The following shows an example of a HYPPO execution on the external package:

>>> hyppo evaluation config.yaml
2021-06-14 23:16:44,472 INFO Configuration: {'trainer': 'mycode.trainer.train', 'prms': {'names': ['epochs', 'nodes', 'dropout'], 'mult': [1, 5, 0.01], 'xlow': [1, 1, 1], 'xup': [10, 10, 10]}, 'hpo': {'nevals': 3}}
2021-06-14 23:16:44,473 INFO EVALUATION   1 / 3
2021-06-14 23:16:44,474 INFO Samples: [ 5  4 10]

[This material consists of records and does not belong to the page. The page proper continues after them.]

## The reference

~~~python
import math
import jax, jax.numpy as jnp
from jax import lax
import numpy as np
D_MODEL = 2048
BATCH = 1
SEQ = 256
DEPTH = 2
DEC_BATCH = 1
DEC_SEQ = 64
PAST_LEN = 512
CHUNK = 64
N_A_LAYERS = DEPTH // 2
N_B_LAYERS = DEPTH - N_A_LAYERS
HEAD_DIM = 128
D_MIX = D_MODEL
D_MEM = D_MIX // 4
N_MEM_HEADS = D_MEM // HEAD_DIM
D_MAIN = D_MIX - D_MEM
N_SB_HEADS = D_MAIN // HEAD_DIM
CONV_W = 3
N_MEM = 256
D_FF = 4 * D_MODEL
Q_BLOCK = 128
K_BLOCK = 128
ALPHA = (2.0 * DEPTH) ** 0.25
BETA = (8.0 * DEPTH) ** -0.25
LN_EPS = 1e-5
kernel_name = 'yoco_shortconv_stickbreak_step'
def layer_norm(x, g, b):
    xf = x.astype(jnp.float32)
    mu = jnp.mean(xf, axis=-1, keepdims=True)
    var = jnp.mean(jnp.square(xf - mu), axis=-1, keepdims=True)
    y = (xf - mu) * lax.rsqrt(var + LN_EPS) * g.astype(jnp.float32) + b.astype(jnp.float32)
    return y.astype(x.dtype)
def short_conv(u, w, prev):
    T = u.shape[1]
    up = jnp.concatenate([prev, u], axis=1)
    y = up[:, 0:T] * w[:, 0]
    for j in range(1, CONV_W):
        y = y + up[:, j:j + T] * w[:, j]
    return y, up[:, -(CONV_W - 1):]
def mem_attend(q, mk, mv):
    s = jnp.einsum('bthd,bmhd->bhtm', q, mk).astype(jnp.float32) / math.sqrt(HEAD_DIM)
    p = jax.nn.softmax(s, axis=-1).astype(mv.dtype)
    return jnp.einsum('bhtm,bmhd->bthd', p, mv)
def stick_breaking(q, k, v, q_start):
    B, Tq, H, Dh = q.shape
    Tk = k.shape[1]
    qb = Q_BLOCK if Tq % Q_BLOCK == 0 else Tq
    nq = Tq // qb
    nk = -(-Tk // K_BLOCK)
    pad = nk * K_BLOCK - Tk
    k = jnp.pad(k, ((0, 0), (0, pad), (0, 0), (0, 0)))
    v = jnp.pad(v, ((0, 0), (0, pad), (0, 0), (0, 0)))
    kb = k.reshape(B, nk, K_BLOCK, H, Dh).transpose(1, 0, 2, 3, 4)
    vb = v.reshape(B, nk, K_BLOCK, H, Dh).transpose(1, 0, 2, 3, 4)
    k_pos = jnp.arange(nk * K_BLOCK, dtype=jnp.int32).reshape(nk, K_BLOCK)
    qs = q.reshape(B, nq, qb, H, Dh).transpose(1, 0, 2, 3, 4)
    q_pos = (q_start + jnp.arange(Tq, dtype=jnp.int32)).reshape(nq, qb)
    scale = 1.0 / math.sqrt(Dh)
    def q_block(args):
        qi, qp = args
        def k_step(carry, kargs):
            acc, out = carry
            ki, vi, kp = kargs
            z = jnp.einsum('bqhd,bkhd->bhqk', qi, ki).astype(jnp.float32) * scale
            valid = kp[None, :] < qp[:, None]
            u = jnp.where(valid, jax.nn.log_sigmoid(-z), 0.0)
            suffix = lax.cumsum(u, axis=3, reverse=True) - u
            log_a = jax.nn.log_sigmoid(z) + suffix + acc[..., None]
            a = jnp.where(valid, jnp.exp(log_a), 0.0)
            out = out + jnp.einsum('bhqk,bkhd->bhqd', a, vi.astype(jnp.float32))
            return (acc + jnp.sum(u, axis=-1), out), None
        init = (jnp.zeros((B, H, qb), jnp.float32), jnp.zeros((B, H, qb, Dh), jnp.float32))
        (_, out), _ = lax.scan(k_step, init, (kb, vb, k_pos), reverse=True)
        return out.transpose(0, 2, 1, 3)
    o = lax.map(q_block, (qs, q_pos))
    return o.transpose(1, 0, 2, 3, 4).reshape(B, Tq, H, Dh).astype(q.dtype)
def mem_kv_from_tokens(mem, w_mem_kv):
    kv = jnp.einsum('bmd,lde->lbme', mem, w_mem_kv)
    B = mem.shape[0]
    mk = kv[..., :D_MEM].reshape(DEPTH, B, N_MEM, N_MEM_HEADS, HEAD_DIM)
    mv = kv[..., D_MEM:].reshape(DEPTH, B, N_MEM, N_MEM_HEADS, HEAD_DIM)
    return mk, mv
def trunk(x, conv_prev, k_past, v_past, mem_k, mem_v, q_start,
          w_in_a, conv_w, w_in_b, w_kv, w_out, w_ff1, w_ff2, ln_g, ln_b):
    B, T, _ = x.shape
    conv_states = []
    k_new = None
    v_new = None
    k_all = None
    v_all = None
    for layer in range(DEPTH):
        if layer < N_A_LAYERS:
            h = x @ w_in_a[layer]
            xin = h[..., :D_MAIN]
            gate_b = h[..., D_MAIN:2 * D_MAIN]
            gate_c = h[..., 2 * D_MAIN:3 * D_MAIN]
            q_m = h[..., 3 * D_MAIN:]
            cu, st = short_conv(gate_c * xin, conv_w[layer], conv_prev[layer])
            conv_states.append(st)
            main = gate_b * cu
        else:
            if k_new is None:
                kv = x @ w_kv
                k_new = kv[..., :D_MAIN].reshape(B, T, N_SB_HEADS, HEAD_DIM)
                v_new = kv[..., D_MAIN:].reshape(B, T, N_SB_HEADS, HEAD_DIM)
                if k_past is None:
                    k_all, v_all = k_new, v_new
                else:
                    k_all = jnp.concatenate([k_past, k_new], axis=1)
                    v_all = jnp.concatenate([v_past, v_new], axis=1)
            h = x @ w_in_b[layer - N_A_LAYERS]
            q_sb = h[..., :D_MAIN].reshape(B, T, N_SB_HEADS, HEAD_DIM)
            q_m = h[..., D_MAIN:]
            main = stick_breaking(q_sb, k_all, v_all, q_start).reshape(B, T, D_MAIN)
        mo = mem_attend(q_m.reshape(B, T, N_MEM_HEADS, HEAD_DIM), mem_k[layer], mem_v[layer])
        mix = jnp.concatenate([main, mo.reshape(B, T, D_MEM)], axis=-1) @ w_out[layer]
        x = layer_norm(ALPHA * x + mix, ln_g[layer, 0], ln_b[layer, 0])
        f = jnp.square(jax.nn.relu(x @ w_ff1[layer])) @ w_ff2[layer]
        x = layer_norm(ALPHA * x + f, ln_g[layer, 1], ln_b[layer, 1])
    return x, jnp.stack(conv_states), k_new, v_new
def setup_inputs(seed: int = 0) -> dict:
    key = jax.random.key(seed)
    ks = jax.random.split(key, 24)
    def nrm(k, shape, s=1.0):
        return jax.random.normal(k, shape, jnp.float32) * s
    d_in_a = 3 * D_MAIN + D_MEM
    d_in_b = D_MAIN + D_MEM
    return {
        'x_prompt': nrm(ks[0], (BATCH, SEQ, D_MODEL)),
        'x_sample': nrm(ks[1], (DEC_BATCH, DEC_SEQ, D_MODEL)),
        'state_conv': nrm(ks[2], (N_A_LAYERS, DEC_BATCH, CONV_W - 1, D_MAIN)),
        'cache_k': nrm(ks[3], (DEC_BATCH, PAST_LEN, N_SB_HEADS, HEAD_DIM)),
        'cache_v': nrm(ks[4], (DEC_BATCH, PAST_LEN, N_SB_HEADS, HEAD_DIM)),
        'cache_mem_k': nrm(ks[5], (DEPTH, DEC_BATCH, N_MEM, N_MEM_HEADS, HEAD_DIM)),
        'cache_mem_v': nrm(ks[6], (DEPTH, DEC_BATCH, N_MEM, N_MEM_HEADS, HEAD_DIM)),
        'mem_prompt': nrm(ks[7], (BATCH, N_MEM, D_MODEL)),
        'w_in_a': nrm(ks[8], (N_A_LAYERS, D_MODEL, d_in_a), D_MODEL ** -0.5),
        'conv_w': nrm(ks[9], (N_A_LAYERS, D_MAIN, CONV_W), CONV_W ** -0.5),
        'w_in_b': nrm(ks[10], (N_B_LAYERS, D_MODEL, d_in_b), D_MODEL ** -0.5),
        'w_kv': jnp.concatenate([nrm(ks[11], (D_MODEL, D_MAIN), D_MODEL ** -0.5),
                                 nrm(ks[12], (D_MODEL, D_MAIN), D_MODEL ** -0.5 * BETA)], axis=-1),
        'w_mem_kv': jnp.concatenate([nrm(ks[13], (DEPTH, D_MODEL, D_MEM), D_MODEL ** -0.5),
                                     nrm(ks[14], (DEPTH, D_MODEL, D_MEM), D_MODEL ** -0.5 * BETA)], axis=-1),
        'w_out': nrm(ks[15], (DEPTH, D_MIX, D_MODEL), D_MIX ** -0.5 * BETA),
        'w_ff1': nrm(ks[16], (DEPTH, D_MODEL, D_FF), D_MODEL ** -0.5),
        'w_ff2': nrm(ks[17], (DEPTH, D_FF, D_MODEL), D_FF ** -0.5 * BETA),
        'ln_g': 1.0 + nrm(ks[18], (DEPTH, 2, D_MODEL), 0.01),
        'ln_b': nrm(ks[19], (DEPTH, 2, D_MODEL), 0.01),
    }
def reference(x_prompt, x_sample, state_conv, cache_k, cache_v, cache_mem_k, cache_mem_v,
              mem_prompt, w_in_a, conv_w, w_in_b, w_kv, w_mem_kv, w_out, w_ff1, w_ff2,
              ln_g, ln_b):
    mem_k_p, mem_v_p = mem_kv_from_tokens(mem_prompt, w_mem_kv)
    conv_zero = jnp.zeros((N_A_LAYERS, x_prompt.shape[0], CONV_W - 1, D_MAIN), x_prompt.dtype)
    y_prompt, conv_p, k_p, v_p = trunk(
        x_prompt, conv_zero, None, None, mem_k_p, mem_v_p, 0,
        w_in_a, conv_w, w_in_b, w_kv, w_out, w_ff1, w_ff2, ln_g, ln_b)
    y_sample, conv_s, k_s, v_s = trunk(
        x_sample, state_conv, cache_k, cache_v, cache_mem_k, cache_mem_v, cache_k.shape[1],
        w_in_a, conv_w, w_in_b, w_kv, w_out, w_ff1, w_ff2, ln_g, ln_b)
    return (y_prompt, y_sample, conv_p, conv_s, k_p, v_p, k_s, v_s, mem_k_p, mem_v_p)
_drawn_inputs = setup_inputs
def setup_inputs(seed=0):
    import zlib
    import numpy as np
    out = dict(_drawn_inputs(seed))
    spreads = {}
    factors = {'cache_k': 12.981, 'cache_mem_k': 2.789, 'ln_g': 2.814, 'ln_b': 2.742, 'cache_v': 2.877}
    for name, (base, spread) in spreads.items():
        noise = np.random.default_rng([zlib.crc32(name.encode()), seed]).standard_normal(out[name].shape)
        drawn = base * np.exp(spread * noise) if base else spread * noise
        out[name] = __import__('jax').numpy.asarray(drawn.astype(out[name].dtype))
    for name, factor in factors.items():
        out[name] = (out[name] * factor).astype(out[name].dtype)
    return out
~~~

2021-06-14 23:16:44,962 INFO Output of objective function: 0.43182
2021-06-14 23:16:44,962 INFO Execution time: 0.48868 seconds.
2021-06-14 23:16:44,963 INFO EVALUATION   2 / 3
2021-06-14 23:16:44,963 INFO Samples: [10  5 10]
2021-06-14 23:16:44,972 INFO Output of objective function: 0.17925
2021-06-14 23:16:44,972 INFO Execution time: 0.00903 seconds.
2021-06-14 23:16:44,972 INFO EVALUATION   3 / 3
2021-06-14 23:16:44,973 INFO Samples: [9 4 5]
2021-06-14 23:16:44,981 INFO Output of objective function: 0.31150
2021-06-14 23:16:44,981 INFO Execution time: 0.00834 seconds.